[[ Supplied information, beginning ]]
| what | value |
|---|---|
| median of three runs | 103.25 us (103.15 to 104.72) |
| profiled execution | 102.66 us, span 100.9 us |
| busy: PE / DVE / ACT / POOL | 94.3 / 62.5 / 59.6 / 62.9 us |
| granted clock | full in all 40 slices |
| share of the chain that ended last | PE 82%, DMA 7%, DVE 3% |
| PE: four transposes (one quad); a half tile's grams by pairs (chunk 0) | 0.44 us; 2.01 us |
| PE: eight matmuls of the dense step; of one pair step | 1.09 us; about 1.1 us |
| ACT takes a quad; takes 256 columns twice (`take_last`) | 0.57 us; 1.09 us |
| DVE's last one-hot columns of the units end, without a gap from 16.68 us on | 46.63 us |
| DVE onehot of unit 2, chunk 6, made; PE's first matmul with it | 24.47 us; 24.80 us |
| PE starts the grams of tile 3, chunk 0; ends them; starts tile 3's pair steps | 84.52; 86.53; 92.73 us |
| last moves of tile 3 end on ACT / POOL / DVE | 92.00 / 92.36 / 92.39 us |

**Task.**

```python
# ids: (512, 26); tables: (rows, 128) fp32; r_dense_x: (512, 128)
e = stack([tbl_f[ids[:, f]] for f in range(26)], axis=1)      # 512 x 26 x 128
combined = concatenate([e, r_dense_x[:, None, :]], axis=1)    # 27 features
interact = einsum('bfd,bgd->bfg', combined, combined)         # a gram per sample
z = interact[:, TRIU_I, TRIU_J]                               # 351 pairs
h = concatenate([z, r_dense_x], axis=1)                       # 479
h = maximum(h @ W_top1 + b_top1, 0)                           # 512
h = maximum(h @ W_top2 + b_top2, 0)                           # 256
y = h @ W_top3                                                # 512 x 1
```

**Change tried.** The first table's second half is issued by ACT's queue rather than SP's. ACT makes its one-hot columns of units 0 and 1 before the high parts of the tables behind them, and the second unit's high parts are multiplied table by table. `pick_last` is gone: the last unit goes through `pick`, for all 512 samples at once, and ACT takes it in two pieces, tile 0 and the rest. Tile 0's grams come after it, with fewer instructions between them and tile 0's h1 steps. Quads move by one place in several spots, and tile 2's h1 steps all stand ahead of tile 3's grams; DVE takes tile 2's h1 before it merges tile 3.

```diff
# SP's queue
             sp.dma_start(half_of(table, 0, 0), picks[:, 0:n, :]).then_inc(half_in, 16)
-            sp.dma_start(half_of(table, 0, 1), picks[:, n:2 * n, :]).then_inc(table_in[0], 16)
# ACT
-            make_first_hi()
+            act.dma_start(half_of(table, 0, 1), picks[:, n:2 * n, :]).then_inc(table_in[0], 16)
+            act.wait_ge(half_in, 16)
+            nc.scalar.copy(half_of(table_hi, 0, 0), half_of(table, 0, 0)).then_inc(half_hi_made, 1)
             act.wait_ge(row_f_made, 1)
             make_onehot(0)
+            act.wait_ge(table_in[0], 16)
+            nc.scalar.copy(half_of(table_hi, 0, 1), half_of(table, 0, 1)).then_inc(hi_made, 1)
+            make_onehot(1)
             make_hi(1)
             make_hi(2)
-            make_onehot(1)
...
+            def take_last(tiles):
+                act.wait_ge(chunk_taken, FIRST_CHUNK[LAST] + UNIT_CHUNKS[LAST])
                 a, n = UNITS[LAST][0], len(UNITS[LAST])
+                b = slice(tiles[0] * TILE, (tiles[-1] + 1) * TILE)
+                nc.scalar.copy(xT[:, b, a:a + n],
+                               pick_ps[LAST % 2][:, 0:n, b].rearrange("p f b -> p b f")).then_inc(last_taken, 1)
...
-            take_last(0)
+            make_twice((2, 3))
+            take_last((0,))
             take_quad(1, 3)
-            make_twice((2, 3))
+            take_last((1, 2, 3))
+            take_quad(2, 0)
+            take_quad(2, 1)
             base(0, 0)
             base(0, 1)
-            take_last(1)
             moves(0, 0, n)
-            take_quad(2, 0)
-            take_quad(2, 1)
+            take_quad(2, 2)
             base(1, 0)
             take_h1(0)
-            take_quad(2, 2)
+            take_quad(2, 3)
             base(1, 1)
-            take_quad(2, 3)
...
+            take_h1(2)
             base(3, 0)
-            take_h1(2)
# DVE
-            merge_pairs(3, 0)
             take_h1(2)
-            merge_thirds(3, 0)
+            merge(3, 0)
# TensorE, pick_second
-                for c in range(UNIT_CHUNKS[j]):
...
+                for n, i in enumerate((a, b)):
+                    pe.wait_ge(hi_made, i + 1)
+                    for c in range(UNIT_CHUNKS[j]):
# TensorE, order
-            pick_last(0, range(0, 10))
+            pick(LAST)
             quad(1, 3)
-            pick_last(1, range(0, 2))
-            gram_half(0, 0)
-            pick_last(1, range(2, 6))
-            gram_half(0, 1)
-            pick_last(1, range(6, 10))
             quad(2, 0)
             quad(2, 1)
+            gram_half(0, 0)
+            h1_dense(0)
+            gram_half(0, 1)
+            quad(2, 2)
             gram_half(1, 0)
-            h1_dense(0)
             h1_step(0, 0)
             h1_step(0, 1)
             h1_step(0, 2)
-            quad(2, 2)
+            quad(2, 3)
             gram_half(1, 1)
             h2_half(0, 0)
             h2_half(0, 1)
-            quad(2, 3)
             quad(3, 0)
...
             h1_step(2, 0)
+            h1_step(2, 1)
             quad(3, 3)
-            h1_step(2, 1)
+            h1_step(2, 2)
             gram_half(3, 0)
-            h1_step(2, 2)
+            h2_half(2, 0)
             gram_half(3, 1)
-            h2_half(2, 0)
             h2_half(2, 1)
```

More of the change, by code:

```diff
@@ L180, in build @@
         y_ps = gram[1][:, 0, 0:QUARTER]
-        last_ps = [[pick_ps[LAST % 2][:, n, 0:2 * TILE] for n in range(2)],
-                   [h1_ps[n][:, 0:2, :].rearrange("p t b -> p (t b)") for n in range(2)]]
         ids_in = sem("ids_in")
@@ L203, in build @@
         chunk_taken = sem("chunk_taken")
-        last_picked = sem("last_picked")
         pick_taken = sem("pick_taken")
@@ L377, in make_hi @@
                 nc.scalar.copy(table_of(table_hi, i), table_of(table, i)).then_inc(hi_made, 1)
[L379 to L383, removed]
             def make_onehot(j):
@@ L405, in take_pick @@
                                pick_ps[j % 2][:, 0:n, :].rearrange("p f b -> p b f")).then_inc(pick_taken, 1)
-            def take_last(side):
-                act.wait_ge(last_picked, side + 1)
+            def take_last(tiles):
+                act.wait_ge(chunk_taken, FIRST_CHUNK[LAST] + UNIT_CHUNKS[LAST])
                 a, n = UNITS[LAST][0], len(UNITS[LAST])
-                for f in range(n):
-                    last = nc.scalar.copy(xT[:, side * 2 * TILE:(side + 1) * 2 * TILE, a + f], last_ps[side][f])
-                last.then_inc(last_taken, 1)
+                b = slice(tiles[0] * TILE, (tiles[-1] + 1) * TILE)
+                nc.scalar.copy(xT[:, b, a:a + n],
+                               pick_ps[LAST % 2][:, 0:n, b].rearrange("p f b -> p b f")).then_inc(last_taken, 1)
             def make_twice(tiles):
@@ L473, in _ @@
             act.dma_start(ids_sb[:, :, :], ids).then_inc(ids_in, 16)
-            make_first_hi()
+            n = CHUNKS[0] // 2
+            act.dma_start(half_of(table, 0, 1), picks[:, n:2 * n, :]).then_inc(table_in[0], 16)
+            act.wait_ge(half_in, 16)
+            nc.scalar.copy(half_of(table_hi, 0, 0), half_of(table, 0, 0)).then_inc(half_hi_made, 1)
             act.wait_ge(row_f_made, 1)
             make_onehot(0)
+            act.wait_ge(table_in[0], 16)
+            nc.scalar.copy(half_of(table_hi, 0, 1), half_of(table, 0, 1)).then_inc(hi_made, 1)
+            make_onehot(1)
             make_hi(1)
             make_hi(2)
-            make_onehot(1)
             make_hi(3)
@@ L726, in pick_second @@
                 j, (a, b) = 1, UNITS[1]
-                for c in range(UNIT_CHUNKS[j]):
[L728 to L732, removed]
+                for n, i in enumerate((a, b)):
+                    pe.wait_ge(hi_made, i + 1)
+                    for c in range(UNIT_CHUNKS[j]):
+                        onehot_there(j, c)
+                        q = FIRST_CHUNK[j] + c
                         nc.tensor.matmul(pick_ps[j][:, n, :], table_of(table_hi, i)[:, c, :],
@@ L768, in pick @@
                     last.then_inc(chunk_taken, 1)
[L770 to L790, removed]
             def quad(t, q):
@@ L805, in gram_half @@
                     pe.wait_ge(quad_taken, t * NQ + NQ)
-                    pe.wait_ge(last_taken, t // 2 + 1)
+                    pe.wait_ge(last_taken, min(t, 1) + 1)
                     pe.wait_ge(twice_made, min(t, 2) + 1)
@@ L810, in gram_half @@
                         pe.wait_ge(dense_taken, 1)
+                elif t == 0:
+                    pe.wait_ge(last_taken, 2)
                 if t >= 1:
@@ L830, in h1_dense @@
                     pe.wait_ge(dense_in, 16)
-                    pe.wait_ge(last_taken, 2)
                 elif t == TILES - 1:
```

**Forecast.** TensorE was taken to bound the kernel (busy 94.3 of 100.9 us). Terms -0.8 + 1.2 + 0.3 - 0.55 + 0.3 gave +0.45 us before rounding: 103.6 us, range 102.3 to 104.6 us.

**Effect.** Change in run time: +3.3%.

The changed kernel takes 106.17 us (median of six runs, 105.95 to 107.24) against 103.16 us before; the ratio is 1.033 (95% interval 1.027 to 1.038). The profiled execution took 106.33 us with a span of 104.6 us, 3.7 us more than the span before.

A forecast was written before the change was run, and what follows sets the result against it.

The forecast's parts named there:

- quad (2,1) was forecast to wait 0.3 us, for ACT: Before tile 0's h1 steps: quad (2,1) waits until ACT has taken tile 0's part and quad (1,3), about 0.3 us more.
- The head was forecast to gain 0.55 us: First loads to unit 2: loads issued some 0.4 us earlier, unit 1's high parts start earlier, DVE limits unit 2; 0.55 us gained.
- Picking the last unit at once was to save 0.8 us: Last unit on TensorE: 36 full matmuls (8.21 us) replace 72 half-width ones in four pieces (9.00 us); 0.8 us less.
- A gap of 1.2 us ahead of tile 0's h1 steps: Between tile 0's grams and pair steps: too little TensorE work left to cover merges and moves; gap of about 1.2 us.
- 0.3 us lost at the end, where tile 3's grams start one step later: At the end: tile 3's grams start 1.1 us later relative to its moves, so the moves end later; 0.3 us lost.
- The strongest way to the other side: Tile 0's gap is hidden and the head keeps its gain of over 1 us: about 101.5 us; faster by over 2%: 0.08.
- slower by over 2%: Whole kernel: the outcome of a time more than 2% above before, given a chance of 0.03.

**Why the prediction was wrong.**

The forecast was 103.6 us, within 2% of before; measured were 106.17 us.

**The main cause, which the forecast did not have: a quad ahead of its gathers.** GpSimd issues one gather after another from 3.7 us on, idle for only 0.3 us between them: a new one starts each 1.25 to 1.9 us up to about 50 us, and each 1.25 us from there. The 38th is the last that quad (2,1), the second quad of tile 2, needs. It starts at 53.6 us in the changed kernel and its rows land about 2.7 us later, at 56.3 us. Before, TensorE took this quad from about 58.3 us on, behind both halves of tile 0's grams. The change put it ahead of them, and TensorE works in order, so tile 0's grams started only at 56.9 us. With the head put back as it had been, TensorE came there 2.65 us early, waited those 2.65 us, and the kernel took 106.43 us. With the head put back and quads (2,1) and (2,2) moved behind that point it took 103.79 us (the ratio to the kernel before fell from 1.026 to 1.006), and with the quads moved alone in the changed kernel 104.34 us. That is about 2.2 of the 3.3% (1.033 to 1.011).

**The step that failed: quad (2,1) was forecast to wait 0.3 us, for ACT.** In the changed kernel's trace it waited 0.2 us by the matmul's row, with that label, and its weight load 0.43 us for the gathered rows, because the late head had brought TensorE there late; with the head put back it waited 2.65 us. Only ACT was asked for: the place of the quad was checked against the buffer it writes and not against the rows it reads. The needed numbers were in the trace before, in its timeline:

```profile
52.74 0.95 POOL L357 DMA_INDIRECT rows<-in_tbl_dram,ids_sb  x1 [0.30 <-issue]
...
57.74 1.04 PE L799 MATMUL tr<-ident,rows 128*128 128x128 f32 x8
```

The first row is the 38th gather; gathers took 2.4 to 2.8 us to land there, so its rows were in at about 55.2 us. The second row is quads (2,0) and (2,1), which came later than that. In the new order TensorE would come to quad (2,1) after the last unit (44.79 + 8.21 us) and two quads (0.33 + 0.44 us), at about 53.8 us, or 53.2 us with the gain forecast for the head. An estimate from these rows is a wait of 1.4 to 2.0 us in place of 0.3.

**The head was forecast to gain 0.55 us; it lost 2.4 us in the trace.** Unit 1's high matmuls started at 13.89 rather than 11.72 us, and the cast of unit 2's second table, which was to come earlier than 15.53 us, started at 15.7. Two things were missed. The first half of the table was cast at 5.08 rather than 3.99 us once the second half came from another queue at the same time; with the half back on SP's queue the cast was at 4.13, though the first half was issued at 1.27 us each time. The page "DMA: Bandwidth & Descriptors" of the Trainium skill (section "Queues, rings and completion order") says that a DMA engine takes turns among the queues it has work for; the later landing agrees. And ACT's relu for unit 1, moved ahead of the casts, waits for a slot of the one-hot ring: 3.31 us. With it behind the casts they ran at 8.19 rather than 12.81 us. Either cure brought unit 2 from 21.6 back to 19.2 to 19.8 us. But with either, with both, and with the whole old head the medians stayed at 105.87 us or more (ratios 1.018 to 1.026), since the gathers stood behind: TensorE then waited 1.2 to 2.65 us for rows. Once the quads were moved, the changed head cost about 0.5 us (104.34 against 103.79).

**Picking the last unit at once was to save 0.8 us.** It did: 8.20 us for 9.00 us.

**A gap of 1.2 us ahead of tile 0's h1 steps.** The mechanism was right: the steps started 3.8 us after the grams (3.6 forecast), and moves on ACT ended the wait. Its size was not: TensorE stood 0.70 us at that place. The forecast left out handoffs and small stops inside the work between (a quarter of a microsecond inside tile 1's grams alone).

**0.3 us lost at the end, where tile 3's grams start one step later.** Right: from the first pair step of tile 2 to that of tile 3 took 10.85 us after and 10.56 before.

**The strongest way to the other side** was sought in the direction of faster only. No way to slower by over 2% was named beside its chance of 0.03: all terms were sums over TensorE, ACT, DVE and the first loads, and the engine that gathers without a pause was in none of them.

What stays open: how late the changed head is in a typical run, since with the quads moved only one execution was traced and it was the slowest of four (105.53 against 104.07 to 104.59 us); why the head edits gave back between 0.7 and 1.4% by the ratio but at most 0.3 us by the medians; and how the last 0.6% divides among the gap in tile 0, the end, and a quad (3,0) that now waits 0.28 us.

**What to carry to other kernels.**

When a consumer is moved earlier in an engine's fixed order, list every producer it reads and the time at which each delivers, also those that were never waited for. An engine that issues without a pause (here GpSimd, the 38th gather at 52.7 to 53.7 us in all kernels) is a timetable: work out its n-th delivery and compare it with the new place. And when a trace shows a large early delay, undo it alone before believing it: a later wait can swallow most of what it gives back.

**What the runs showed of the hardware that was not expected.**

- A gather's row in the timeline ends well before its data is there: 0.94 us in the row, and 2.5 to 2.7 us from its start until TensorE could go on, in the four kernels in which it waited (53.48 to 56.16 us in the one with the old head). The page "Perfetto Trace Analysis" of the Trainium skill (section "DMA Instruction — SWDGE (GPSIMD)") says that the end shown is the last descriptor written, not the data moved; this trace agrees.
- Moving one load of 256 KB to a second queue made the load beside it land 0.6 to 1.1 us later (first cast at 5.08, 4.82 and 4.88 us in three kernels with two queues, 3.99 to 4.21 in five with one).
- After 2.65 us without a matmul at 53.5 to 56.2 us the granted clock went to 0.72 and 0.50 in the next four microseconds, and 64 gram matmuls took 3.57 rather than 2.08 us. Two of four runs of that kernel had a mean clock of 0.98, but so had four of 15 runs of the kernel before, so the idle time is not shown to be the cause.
[[ Supplied information, end ]]
The problem: Search the data above for the word "named" and show every line that has it.

Completed task:
The forecast's parts named there:
**The strongest way to the other side** was sought in the direction of faster only. No way to slower by over 2% was named beside its chance of 0.03: all terms were sums over TensorE, ACT, DVE and the first loads, and the engine that gathers without a pause was in none of them.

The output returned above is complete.